O que acontece com a indenização quando o prêmio do seguro está em atraso
O carro bateu na quinta-feira. A parcela do seguro, que devia ter sido debitada na segunda, não caiu porque o cartão estava sem limite. Esse intervalo de poucos dias entre o vencimento não pago e o sinistro é o cenário mais comum de recusa de indenização por mora no prêmio, e também um dos mais contestados, porque a lei não trata toda parcela em atraso da mesma forma.
Por que a primeira parcela pesa mais que as seguintes
O art. 20 da Lei 15.040/2024 separa duas situações que muita gente confunde. A mora na prestação única ou na primeira parcela do prêmio resolve o contrato de pleno direito, sem necessidade de aviso prévio, salvo se o próprio contrato disser o contrário. Já o atraso nas parcelas seguintes tem tratamento diferente: apenas suspende a garantia, e a seguradora só pode alegar isso depois de notificar o segurado com prazo mínimo de 15 dias para pagar o que está em aberto.
O sinistro na janela entre a suspensão e a resolução
Enquanto a garantia está suspensa — porque o prazo de purgação da mora ainda não terminou ou porque a notificação ainda não foi enviada — a seguradora não é obrigada a indenizar sinistros ocorridos nesse intervalo. O § 3º do art. 20 exige que a notificação avise expressamente sobre essa consequência: se o segurado não pagar dentro do novo prazo, os sinistros a partir do vencimento não pago ficam sem cobertura. É esse detalhe, a suspensão condicionada a aviso formal, que costuma escapar de quem só olha a data de vencimento da parcela.
O que muda se a seguradora nunca notificou o atraso
Sem a notificação prévia, com prazo de purgação de pelo menos 15 dias, a suspensão da garantia por atraso nas parcelas seguintes à primeira não se sustenta. É exatamente esse ponto que costuma decidir disputas: seguradora que recusa indenização alegando mora, mas não comprova ter enviado a notificação por meio idôneo, perde o argumento contra o segurado. Um simples lembrete de cobrança, sem as advertências exigidas pelo § 2º do art. 20, não substitui a notificação formal que a lei exige.
Um exemplo de como essa análise se desenrola na prática
Um segurado tem a segunda parcela do prêmio anual vencida há dez dias quando o carro é roubado. Se a seguradora nunca enviou notificação de mora com prazo de purgação, a suspensão da garantia não se consumou, e o sinistro tende a ficar coberto mesmo com a parcela em aberto. Já se a notificação foi enviada 20 dias antes do roubo, com prazo de 15 dias para pagamento, e o segurado não pagou nem reagiu, a suspensão já produzia efeito na data do sinistro, e a seguradora tem argumento consistente para negar a indenização.
Como reunir a documentação para questionar a recusa
Extrato de pagamentos do próprio seguro, comprovante de tentativa de débito ou boleto, e qualquer comunicação recebida da seguradora sobre o atraso formam a base do caso. A ausência de notificação formal, e não apenas de um lembrete de cobrança, costuma ser o ponto que separa recusa válida de recusa que pode ser revertida administrativamente ou em juízo.
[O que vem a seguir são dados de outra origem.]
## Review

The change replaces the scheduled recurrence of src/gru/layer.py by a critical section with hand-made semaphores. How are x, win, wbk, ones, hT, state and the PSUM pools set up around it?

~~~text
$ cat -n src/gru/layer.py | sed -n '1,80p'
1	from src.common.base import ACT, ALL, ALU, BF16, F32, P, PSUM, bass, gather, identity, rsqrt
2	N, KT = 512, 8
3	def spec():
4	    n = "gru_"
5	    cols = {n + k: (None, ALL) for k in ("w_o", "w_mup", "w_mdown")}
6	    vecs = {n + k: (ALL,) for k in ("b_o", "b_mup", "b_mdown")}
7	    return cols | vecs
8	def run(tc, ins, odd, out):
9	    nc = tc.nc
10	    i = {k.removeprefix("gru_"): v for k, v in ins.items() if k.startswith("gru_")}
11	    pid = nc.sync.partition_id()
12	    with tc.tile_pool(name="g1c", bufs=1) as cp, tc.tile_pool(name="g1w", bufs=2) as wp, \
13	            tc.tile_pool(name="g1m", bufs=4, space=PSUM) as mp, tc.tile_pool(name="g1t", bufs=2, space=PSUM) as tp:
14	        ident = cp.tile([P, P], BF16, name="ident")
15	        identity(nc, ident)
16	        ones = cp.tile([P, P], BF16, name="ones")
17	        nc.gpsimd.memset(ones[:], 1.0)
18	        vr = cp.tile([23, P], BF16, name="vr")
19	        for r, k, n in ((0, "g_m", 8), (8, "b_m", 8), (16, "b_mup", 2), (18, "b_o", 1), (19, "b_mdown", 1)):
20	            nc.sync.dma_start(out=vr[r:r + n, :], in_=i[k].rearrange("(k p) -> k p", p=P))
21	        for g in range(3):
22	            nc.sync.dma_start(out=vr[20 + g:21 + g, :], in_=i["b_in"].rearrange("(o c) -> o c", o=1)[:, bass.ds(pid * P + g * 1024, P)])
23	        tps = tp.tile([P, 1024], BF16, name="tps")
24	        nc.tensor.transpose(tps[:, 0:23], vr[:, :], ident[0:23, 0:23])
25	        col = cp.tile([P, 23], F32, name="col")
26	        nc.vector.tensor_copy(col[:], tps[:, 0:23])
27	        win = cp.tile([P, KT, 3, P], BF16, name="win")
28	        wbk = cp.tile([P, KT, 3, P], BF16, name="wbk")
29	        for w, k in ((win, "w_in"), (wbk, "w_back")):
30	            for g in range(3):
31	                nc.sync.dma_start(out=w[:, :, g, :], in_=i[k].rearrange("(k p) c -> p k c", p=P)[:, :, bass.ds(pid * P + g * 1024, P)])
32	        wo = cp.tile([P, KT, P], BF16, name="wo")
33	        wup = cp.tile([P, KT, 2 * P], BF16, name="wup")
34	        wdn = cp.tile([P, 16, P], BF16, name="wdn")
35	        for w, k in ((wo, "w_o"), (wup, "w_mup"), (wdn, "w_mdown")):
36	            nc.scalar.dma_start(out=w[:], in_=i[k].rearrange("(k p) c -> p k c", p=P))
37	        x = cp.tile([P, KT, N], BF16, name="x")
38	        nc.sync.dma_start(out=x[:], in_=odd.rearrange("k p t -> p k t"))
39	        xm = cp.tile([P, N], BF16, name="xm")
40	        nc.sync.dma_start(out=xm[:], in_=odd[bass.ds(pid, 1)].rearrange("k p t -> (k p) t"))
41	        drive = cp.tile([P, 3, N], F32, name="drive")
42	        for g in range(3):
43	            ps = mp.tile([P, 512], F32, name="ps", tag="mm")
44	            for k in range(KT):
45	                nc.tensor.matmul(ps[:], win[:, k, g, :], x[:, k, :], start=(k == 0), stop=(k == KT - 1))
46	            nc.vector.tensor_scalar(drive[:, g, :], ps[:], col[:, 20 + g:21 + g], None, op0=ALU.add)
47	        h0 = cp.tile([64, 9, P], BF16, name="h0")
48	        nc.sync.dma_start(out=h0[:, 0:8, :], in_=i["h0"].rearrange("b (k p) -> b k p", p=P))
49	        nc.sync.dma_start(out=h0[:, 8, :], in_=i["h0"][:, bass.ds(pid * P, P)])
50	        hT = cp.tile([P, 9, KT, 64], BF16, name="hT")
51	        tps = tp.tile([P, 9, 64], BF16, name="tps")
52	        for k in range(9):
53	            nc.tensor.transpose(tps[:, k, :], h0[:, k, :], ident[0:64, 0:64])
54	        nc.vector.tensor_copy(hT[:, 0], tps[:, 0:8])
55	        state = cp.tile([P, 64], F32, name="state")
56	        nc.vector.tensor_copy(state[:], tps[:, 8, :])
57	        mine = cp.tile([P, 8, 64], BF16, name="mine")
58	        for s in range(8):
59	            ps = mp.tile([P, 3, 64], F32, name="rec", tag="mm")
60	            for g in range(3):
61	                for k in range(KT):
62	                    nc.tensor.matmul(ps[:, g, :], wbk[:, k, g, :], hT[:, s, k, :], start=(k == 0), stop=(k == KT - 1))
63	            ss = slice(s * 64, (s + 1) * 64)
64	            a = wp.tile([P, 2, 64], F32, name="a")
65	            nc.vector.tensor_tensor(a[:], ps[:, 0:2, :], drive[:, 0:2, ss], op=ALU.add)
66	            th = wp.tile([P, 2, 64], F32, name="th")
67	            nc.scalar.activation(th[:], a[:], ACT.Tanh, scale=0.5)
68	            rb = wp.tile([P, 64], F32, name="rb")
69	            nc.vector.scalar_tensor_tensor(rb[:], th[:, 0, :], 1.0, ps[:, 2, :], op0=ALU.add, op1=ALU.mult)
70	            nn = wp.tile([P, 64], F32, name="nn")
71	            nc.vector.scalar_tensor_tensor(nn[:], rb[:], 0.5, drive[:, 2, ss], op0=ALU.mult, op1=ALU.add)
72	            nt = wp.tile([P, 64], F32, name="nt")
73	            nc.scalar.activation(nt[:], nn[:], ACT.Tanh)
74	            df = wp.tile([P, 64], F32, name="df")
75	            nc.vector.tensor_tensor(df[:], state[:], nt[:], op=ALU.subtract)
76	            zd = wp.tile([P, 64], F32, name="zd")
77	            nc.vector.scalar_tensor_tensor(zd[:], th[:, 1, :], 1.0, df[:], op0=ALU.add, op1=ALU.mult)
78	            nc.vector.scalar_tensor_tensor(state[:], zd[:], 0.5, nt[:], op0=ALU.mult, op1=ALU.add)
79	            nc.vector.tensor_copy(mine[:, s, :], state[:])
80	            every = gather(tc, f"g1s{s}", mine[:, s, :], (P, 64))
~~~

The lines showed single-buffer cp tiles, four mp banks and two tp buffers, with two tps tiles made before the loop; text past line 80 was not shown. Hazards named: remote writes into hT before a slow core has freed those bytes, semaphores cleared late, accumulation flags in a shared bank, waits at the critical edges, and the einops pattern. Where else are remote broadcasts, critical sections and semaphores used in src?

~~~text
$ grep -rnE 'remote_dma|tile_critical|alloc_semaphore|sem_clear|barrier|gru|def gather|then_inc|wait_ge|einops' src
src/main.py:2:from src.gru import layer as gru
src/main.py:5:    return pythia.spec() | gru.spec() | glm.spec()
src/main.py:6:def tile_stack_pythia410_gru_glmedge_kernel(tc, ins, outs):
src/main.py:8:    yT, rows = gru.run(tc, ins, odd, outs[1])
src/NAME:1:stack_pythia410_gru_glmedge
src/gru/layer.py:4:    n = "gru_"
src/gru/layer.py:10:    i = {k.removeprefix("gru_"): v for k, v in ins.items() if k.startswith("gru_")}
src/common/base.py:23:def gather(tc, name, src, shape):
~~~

Quando vale buscar orientação sobre o caso
Discutir se a notificação foi feita de forma idônea, se o prazo de purgação foi respeitado e se o sinistro realmente ocorreu dentro da janela de suspensão exige comparar a apólice, o histórico de pagamento e a comunicação da seguradora ponto a ponto. Quando esses documentos não deixam claro se a recusa segue a Lei 15.040/2024, faz sentido levar o caso a um advogado que atue com seguros: o exame do contrato e o eventual pedido de reconsideração ou de cobrança podem ser conduzidos de forma inteiramente digital, com envio de documentos por WhatsApp e assinatura de procuração eletrônica, sem necessidade de comparecimento presencial.
Perguntas frequentes
Pagar a parcela atrasada depois do sinistro restabelece o direito à indenização?
Não. Quitar a parcela após o sinistro não gera efeito retroativo sobre a cobertura suspensa no período do atraso; o pagamento evita a resolução futura do contrato, mas não cobre o sinistro já ocorrido durante a suspensão.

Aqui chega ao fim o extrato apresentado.